How later courts have treated it
Although the judgment itself does not cite post-2013 authority, its reasoning has been applied by intermediate courts to reject attempts to resuscitate the Liang principle. The High Court having declared that the principle is not part of the common law, later courts have treated Liang and its Victorian progeny (Young, Vellinos, McEachran) as overtaken. The statutory construction of s 5(2)(a) and (g) of the Sentencing Act 1991 (Vic) adopted in Elias has been followed so that only the maximum for the offence before the court is treated as the yardstick. Courts have cited the separation-of-powers passages from Maxwell v The Queen (as adopted in Elias) to decline invitations to sentence by reference to uncharged alternatives. The emphasis on sentencing for the offence of conviction, rather than for the underlying conduct divorced from its legal characterisation, has reinforced the primacy of the charged offence's maximum penalty and current sentencing practices for that offence.
Still-open questions
The judgment leaves several issues unresolved. First, the precise limits of judicial comment on charging decisions before plea remain open.

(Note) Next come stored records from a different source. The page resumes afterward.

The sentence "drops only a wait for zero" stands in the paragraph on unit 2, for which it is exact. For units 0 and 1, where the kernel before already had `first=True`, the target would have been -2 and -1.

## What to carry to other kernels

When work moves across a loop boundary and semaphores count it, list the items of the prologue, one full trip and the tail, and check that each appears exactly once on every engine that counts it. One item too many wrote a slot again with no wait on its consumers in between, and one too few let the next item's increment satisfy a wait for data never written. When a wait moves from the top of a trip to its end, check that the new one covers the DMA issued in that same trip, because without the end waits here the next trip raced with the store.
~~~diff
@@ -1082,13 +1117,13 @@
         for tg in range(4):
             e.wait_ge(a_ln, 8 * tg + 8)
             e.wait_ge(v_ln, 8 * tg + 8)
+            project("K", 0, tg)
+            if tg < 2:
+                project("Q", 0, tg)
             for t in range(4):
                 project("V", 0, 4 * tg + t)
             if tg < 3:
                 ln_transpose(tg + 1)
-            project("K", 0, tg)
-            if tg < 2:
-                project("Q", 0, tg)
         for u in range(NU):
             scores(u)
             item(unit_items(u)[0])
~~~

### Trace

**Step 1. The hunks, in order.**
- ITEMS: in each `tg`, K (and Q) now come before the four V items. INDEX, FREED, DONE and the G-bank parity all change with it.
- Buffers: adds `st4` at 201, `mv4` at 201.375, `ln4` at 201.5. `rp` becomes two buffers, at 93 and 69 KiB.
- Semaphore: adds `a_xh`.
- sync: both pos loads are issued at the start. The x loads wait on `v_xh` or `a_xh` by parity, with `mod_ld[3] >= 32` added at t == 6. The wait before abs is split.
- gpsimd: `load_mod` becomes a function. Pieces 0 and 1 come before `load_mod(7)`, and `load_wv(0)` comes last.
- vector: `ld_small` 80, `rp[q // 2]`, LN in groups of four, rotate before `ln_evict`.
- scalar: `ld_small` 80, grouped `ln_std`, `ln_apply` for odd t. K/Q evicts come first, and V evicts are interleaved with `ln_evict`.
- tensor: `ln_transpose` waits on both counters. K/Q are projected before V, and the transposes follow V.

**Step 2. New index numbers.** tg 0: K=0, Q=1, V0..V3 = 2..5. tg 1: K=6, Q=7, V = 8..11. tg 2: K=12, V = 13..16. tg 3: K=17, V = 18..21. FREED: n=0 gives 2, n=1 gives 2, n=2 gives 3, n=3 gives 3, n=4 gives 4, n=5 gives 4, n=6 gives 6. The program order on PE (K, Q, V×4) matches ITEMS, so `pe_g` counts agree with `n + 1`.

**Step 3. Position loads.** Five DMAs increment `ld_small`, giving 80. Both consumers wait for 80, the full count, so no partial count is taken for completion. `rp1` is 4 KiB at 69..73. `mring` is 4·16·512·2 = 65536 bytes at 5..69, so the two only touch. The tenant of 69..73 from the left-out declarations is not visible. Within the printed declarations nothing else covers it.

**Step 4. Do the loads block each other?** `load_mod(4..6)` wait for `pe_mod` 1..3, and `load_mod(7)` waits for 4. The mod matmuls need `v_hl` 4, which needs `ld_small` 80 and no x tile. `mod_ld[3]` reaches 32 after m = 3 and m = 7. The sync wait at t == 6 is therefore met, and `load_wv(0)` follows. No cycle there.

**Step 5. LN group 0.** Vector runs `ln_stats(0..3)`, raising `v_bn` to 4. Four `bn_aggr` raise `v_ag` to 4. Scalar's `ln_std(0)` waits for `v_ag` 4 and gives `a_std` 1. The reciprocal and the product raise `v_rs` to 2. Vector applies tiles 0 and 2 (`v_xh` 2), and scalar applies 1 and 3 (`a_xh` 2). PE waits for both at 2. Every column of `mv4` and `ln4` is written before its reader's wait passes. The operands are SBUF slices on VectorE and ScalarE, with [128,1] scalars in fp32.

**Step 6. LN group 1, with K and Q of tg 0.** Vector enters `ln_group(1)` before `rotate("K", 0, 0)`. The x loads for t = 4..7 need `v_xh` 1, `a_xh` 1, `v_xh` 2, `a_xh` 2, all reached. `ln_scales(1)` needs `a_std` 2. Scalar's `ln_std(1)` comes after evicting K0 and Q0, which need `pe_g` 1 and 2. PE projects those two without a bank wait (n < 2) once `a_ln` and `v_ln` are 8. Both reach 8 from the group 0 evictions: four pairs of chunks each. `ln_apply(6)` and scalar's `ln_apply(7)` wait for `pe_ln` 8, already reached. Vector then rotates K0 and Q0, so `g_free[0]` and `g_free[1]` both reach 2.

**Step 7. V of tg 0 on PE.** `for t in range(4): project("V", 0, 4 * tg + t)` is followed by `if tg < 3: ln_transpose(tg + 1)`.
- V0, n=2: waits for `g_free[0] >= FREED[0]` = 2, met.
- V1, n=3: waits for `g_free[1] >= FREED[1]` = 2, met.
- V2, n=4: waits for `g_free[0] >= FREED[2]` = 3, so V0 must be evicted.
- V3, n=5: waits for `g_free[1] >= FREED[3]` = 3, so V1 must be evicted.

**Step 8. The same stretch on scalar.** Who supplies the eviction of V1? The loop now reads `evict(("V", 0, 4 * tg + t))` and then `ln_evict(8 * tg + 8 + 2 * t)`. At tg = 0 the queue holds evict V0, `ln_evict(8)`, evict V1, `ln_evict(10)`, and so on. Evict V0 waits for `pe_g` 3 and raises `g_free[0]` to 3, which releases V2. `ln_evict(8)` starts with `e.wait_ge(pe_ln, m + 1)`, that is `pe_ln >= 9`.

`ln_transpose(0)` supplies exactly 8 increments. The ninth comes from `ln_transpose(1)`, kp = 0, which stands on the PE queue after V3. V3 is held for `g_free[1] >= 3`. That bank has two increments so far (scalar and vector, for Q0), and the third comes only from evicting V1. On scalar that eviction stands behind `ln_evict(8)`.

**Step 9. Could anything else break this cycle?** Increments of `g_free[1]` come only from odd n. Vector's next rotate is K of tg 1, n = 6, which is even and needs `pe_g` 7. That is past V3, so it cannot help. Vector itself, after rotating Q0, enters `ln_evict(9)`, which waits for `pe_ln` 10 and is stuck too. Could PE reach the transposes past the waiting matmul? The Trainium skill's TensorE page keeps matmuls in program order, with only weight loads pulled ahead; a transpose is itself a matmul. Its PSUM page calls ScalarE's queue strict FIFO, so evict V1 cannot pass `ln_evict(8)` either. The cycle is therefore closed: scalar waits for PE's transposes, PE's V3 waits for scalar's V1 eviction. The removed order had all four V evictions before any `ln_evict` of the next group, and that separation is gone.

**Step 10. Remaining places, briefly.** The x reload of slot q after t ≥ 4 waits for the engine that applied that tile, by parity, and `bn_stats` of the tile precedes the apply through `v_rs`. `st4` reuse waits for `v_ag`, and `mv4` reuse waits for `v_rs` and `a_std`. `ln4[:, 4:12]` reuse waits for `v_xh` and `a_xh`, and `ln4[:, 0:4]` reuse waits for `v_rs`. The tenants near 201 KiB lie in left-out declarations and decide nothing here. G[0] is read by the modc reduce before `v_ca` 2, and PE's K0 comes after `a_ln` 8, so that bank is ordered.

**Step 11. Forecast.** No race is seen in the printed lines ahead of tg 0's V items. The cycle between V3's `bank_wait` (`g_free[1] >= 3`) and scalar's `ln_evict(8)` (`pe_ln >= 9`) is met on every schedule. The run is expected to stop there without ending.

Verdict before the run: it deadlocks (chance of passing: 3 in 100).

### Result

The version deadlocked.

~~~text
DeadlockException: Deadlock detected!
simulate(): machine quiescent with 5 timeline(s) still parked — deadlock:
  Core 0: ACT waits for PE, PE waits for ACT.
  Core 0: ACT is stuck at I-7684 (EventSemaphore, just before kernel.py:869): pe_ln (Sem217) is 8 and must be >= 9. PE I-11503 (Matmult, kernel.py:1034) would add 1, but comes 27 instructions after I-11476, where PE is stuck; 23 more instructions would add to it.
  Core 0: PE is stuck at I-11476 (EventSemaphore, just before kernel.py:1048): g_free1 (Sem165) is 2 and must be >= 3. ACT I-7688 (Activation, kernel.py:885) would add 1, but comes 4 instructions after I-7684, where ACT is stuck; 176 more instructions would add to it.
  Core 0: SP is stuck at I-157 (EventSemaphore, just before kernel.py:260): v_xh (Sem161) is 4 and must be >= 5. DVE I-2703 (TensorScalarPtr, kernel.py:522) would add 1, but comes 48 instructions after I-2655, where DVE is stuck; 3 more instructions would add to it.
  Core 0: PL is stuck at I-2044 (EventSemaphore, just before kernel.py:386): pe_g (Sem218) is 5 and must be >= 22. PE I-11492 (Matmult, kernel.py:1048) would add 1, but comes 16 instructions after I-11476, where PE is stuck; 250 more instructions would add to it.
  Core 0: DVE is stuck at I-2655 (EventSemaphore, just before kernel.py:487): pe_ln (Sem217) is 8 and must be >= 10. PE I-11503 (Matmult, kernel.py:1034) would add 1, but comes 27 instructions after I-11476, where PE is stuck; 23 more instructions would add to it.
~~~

While a court may express a view, the weight to be given to that view and the circumstances in which it is appropriate to do so are not exhaustively stated. Second, the interaction between the Elias principle and prosecutorial guidelines or prosecution policies that expressly require consideration of the least serious offence capable of reflecting the criminality is not addressed. Third, the position where the prosecution concedes that a lesser charge would have been more appropriate (as occurred to some extent in the Pantazis sentencing hearing) is not determined; the Court noted the prosecutor's acceptance that the accessory offence could have been charged but did not explore whether that concession altered the analysis. Fourth, the availability of abuse-of-process relief where a prosecutor selects a charge known to be disproportionate for an improper collateral purpose is preserved but not explored in detail. Finally, the judgment does not consider whether, in jurisdictions with different statutory sentencing regimes that expressly permit regard to "all the circumstances of the case", a differently worded provision might permit reference to alternative maxima. These questions will require future litigation, but the core proposition that sentencing occurs for the offence of conviction, not for an uncharged alternative, is now settled.